When Dmitry Kudelevich made his escape from the Belarusian security services, it was via the bathroom window in a KGB office in Salihorsk. “They dragged me out of my car, hand-cuffed me, put me in a minivan and took me to the KGB office,” he says in a video circulating on Telegram. Kudelevich, a member of the strike committee at the Belaruskali potash plant, continues with a smirk: “I always called on people to fight, and today you could say I had a unique opportunity to test my strengths.”
Over the past week, labour activists connected to strike committees at Belarusian enterprises have faced a pressure campaign - arrests, informal threats, and fines - from law enforcement agencies as mass protests continue in the country. These come in the wake of highly contested presidential elections on 9 August, which are widely seen as fraudulent. Thousands of enraged citizens took to the streets to protest in the days that followed; Belarusian police responded with mass arrests followed by shocking violence and cruel treatment of those they detained.

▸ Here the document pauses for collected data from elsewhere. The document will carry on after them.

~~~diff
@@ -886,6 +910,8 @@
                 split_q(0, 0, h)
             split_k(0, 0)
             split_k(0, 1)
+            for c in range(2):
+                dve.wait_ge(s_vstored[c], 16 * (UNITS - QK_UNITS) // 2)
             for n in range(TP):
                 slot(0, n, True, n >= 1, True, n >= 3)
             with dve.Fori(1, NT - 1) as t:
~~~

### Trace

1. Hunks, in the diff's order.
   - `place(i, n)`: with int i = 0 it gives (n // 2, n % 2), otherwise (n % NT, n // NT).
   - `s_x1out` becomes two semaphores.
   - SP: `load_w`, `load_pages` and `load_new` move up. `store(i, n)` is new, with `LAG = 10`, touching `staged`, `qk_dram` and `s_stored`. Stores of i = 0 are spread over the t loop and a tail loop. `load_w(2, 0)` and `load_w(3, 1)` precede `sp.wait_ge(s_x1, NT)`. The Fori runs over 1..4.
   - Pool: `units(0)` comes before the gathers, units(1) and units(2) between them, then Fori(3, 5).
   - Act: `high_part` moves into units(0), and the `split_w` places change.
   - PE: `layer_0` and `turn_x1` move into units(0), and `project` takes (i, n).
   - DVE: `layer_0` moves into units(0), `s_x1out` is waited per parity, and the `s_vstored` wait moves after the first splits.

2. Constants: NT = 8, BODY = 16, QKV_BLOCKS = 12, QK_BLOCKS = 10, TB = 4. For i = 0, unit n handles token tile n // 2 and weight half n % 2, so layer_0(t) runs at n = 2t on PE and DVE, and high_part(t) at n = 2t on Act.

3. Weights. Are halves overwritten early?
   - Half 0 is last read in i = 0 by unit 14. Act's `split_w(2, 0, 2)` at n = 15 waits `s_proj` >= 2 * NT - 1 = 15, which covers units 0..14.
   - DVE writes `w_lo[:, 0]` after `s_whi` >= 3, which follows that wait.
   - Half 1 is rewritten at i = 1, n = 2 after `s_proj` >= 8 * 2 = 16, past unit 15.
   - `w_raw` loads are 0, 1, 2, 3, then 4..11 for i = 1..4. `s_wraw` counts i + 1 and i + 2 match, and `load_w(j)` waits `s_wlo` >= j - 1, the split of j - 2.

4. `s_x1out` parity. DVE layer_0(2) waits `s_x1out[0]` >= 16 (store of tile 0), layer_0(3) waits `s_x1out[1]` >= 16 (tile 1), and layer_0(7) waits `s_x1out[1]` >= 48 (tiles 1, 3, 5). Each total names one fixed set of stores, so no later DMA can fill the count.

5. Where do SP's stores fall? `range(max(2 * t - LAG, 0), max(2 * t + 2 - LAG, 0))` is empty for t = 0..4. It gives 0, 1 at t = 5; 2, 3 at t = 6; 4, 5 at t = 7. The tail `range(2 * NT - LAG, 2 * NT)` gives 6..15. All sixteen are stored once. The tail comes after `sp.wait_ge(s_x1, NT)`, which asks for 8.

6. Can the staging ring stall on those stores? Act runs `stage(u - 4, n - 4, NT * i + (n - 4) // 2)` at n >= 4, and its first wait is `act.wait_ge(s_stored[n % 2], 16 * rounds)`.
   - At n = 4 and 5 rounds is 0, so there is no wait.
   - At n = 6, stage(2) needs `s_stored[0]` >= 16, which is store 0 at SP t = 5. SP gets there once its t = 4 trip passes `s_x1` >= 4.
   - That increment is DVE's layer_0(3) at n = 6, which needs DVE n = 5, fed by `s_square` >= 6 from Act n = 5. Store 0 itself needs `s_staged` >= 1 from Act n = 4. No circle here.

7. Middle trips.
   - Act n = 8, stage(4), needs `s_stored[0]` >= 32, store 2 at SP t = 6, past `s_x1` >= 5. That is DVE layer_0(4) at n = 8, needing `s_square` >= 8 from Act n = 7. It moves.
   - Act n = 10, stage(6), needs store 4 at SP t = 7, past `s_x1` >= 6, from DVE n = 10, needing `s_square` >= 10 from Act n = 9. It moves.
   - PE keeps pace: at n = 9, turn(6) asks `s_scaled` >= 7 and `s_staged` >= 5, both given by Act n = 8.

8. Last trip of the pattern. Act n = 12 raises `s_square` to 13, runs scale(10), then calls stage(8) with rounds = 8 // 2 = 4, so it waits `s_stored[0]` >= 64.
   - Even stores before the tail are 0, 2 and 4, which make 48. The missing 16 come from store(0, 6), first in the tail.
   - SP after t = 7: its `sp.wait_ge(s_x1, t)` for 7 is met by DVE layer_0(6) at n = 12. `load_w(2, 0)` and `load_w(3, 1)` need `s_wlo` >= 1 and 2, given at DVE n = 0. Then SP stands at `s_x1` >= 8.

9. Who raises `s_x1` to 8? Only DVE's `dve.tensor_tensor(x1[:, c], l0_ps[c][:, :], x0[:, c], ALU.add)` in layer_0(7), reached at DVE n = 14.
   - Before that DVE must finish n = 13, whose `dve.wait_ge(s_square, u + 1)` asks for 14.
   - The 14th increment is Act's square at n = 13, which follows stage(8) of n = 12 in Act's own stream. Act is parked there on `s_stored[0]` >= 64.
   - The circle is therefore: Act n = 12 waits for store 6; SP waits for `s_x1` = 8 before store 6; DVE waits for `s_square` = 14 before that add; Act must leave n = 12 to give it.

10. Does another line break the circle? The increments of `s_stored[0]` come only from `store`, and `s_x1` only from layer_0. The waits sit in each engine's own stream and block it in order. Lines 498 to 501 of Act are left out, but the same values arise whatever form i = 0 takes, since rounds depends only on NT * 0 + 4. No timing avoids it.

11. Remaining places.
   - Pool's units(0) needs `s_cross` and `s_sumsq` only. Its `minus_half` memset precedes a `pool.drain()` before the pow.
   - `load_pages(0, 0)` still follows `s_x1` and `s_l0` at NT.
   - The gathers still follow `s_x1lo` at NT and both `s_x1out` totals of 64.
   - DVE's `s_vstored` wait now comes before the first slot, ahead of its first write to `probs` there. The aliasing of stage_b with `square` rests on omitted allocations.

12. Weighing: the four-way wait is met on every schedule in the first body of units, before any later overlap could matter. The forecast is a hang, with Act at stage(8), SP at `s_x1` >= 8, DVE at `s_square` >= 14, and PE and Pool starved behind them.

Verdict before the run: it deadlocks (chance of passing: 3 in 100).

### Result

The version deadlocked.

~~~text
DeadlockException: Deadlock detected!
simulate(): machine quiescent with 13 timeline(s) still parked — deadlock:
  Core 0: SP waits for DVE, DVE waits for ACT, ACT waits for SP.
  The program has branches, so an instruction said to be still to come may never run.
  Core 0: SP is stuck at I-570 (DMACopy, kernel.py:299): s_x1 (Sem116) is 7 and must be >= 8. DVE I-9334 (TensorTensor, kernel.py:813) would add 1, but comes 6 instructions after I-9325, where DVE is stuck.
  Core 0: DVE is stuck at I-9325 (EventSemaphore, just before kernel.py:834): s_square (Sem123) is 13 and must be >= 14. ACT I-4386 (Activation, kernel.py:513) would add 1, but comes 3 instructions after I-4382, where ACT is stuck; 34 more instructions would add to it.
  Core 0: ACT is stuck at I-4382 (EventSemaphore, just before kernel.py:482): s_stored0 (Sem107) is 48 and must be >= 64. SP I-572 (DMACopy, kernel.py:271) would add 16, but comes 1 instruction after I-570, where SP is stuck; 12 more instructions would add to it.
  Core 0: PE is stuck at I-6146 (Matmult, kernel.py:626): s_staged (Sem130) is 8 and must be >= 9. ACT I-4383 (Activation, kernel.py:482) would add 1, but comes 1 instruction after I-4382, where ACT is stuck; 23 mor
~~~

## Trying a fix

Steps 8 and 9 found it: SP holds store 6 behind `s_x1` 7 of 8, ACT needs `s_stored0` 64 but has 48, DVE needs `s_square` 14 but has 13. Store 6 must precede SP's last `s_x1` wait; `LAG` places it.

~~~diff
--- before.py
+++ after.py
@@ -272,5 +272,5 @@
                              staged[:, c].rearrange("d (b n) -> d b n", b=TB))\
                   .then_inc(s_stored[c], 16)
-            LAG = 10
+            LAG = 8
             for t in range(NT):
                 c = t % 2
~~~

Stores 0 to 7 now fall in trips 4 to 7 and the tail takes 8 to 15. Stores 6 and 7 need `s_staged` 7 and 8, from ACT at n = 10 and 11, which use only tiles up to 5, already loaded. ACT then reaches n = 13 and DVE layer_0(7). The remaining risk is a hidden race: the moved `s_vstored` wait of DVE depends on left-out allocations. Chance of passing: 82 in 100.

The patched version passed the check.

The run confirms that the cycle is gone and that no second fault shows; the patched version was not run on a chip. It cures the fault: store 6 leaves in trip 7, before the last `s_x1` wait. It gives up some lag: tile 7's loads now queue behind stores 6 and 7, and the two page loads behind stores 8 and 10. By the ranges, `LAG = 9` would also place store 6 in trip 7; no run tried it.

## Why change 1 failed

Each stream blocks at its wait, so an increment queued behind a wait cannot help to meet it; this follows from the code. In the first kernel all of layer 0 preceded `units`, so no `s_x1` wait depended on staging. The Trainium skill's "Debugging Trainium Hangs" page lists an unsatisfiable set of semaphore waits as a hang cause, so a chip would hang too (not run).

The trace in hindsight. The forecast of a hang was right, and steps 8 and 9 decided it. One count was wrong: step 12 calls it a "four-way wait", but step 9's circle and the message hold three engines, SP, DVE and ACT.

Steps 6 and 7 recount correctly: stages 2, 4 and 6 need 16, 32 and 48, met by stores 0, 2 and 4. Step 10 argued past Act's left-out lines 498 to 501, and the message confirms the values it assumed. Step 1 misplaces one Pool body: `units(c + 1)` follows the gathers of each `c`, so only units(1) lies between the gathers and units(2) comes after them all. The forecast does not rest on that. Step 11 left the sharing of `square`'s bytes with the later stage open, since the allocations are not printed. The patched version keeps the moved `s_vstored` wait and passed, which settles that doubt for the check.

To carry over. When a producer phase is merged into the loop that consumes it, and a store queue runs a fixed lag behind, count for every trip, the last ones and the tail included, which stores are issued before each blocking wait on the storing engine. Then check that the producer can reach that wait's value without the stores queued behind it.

Workers at state-owned industries have joined the protest movement, staging public meetings, walk-outs, threats of work-to-rule actions, and strikes. Researcher Volodymyr Artiukh points out that there have been reports of protest activity at “at least 70 industrial, trade and service companies as well as in the educational, medical, and media sectors” since the election. “Almost all of these are state-owned enterprises and/or publicly-financed organisations,” he says.